C'est pourquoi il aura un nouveau chef des opérations à ses côtés, Arno Antlitz, quelqu'un qui pourra lui couper l'herbe sous le pied et agir comme un mauvais flic pour le bon flic de Blume.
Pourquoi c'est baissier pour Tesla
- Unité au sein du conseil d'administration
La trêve prudente entre les parties prenantes du groupe Volkswagen nécessite généralement un leader capable d'unir les tribus disparates et d'équilibrer leurs différents intérêts.
Diess était cependant une figure polarisante, qui estimait que VW avait besoin d'être réveillé à plusieurs reprises de son sommeil et de se voir rappeler les durs vents de la concurrence provenant de Tesla et des start-ups chinoises de VE.
Pourtant, si vous passez trop peu de temps à forger des alliances et que vous préférez vous battre et laisser votre président réparer les pots cassés et nettoyer les dégâts, cela finit par revenir vous hanter.
En comparaison, Blume peut commencer avec un nouveau mandat du conseil d'administration, sans être encombré par les controverses passées.
- Sans effusion de sang transition vers une génération plus jeune
Dans le passé, Volkswagen a procédé à des purges répétées, en écartant ou en rétrogradant les candidats au poste de PDG qui volaient trop près du soleil.
Bernhard Maier, le patron de Škoda, la marque tchèque de valeur de VW, a été licencié en 2020 pour avoir été trop ambitieux, tandis que des jeunes espoirs comme Christian Senger et Alex Hitzinger ont été écrasés en tentant d'exécuter des réformes clés de l'intérieur.
L'installation de Blume à la tête de l'entreprise s'est faite sans coup férir et sans avertissement, un fait accompli qui devrait limiter les retombées des cadres supérieurs mécontents tout en contribuant à rajeunir la haute direction du groupe.
- Les VE resteront un pilier stratégique essentiel
Il n'y a aucune raison de croire que VW va revenir sur sa stratégie en matière de VE simplement parce que l'homme le plus identifié à cette stratégie a été licencié.
Si Diess a sans aucun doute joué un rôle déterminant, son prédécesseur avait déjà mis VW sur la voie de l'électrification avec sa "feuille de route E" publiée en septembre 2017.
Les spéculations selon lesquelles les dirigeants syndicaux allemands vont maintenant freiner sont exagérées.

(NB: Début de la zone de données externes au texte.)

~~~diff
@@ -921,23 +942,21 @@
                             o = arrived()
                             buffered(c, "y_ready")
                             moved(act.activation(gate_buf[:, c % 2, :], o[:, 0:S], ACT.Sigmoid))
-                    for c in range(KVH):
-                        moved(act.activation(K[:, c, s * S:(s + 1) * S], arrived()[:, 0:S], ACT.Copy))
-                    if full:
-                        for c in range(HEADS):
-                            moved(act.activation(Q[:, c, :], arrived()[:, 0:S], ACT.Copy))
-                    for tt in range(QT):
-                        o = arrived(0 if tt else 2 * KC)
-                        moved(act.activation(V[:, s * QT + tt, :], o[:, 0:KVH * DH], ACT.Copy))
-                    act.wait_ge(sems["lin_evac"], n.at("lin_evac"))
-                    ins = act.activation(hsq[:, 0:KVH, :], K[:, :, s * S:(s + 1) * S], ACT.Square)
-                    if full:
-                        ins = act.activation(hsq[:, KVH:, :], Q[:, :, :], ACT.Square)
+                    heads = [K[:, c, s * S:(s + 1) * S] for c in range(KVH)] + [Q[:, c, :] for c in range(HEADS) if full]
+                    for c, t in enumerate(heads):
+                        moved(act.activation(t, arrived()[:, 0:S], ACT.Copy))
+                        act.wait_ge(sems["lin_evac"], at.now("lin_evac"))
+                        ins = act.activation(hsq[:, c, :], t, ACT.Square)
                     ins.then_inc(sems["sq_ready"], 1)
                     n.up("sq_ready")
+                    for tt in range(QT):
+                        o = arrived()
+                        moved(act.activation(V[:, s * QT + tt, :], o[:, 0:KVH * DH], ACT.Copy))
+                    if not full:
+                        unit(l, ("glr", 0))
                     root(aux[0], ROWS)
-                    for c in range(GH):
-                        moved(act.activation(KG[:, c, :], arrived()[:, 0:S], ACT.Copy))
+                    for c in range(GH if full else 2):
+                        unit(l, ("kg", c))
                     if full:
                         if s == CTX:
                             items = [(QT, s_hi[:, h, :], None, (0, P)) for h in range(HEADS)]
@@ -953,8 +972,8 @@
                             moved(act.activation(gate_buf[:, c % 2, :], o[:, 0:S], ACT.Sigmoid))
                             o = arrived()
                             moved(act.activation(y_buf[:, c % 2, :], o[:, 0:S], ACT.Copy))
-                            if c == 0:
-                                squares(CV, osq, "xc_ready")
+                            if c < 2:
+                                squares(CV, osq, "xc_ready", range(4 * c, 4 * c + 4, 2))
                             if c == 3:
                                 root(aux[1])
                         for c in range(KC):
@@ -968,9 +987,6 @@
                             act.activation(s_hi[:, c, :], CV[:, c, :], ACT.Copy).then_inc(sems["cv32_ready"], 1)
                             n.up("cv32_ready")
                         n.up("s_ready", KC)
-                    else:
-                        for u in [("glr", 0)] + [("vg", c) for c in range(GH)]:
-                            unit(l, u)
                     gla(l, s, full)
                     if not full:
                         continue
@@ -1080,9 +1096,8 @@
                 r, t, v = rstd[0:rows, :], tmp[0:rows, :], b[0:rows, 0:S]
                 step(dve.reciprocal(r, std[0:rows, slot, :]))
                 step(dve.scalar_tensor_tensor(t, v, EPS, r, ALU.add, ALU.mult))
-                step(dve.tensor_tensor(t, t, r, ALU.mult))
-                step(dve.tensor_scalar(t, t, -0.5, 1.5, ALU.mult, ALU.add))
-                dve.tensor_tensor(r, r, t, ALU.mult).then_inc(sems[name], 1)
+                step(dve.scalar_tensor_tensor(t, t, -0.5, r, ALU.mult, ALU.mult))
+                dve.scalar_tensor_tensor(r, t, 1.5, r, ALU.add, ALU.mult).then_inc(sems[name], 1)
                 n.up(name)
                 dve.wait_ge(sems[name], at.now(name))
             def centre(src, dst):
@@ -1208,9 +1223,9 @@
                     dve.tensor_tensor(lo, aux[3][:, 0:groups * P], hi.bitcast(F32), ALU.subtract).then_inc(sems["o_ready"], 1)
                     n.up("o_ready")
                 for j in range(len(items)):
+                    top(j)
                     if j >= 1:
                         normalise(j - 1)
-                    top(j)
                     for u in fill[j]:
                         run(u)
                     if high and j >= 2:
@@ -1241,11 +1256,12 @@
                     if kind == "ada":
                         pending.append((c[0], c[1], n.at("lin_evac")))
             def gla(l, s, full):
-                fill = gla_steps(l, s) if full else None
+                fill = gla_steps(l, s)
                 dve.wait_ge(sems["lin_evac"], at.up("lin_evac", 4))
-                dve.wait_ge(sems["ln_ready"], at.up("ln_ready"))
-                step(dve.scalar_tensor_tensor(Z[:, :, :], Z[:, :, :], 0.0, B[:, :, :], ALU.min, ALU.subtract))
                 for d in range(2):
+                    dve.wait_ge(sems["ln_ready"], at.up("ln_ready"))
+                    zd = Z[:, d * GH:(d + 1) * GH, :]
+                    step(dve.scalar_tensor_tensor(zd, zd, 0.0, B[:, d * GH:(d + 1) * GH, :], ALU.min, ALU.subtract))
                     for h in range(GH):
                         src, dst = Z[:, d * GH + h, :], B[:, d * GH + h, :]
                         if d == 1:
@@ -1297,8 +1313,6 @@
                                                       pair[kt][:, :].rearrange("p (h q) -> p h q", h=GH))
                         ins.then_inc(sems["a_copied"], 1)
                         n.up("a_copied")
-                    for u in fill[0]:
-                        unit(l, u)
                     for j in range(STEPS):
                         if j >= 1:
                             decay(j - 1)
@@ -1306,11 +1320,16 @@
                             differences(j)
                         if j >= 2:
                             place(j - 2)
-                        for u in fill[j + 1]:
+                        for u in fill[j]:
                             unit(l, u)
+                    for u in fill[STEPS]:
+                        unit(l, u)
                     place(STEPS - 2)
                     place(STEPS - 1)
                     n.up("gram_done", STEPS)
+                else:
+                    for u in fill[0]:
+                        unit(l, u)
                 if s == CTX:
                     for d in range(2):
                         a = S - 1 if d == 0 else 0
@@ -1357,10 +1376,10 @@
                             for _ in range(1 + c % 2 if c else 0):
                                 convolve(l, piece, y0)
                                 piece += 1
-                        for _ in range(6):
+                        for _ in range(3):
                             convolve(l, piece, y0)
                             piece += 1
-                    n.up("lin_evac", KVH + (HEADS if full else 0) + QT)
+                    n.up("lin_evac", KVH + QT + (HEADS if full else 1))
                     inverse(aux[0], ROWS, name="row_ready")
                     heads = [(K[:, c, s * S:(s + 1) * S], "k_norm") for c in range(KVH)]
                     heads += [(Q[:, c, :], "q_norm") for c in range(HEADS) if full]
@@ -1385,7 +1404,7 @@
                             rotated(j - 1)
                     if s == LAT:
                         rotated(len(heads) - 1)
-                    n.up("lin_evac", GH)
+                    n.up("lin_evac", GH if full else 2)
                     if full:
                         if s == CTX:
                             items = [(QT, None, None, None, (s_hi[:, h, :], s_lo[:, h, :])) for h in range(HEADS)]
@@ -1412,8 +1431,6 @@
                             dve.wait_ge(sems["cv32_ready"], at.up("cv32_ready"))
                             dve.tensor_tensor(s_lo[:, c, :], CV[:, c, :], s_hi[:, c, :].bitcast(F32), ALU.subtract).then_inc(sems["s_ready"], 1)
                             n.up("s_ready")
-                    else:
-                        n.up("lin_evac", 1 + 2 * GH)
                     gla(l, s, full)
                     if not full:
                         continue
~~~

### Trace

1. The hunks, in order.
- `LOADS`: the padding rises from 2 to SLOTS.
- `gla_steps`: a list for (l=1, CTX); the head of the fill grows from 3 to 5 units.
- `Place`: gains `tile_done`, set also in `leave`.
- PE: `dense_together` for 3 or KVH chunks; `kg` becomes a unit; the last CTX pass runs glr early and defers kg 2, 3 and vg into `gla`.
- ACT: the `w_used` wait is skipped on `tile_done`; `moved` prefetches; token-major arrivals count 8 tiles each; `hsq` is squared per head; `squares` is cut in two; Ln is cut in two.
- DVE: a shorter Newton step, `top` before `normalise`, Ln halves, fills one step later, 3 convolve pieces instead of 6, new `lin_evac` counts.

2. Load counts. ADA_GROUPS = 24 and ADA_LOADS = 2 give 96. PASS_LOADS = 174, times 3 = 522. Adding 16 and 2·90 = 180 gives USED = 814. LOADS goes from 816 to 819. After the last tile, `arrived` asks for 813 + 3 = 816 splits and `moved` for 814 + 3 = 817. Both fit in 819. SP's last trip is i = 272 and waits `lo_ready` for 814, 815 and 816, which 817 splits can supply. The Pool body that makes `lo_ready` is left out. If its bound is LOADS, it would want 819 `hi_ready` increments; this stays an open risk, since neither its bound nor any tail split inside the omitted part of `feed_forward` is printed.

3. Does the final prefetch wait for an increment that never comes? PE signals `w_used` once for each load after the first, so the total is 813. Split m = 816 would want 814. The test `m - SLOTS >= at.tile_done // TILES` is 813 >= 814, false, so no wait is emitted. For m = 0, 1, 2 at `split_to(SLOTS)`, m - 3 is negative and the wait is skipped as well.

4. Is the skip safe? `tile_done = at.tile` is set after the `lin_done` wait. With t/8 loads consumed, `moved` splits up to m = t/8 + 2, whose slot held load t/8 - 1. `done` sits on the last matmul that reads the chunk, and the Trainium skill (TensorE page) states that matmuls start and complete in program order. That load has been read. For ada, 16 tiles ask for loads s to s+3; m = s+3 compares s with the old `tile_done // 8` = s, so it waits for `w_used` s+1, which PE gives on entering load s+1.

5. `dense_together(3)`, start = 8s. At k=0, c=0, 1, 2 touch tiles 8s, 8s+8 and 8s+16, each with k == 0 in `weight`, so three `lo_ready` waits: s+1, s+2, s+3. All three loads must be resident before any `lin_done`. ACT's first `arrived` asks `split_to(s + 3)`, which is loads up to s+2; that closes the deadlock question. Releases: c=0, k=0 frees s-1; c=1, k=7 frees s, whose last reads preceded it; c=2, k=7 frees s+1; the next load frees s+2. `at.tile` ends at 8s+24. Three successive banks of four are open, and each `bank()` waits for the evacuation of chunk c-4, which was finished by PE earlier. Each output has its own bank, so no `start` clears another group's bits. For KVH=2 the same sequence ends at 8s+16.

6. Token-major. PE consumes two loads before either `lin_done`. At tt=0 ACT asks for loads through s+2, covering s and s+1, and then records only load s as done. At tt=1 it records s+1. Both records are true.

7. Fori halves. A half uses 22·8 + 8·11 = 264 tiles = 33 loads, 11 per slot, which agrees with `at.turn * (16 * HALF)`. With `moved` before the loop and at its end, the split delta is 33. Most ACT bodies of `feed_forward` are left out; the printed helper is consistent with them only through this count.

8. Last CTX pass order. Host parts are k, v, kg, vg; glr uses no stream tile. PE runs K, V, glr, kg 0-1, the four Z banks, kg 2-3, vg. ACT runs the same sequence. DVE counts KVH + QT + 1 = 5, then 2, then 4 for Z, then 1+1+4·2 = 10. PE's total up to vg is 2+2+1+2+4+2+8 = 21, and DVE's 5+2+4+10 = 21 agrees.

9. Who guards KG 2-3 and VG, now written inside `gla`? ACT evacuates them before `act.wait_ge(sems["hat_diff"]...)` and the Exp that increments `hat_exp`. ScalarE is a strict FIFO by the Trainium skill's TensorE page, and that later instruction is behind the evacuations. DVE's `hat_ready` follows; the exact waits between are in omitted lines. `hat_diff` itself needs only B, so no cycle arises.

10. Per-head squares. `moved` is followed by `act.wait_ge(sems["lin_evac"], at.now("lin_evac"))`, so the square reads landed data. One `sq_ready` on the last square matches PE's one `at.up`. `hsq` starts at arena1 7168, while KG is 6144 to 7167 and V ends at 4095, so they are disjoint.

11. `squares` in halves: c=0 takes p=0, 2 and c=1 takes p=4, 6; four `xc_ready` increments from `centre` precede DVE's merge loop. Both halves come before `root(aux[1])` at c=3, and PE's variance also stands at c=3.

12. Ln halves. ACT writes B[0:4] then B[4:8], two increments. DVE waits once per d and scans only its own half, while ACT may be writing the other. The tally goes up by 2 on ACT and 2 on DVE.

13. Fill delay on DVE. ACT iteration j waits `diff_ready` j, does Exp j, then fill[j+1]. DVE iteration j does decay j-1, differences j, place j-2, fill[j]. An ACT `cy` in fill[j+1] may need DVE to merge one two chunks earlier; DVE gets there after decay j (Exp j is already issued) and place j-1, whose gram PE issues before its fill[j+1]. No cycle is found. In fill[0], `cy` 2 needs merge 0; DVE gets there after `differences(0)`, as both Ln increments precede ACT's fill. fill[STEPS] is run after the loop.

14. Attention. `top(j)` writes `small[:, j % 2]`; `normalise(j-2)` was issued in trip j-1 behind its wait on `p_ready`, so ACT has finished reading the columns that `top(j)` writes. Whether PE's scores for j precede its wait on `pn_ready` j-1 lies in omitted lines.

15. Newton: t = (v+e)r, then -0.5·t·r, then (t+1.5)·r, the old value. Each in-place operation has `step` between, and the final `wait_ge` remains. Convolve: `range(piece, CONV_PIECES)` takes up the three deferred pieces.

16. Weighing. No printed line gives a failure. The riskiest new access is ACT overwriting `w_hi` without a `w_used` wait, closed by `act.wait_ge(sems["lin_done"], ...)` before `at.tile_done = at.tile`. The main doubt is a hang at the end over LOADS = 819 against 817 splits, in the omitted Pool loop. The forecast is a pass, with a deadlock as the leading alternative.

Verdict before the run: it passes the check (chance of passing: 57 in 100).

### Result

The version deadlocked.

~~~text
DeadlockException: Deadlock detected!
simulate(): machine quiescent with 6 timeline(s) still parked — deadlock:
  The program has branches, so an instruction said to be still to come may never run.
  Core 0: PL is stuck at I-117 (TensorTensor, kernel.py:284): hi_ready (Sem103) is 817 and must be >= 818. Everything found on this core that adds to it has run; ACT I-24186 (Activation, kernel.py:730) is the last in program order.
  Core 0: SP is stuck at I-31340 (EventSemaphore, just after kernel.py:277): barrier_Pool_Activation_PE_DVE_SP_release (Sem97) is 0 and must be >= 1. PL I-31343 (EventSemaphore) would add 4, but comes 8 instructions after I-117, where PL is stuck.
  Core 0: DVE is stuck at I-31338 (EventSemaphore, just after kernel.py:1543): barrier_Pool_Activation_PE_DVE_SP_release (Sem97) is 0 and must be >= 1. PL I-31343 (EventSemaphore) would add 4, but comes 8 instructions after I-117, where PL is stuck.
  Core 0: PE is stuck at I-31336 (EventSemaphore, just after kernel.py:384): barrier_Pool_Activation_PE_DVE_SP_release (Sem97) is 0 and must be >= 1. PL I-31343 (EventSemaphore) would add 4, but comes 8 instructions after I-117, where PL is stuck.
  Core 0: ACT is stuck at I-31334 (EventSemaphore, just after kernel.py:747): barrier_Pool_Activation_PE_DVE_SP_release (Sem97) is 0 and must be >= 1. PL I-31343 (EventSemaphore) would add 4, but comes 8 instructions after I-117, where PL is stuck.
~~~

Si l'influent comité d'entreprise du constructeur automobile a reconnu le risque, il a considéré la transition de l'électrification comme une fatalité qui doit être gérée, idéalement par une planification précoce et une attrition démographique.
En fait, l'une des principales raisons pour lesquelles Diess a obtenu le poste était sa décision de promettre aux syndicats ce qu'ils n'avaient pas pu obtenir sous Matthias Müller - une usine de fabrication de cellules de batterie en Allemagne, détenue et exploitée par VW.
En outre, l'une de leurs principales préoccupations lors du plan budgétaire annuel de l'année dernière, dans lequel le groupe a affecté 52 milliards d'euros (53 milliards de dollars) aux VE jusqu'en 2026, était l'attribution d'un modèle de VE appelé Trinity à l'usine historique de Wolfsburg.
La ligne de fond
La plus grande force stratégique de VW à l'avenir reste son pivot relativement précoce vers les VE, tandis que sa plus grande vulnérabilité sera toujours son manque d'expertise en matière de logiciels.
Et tandis que Diess obtiendra sa part de crédit pour son adoption anticipée des VE, son licenciement reflète à quel point VW est loin de se transformer en une entreprise technologique axée sur les logiciels comme Tesla.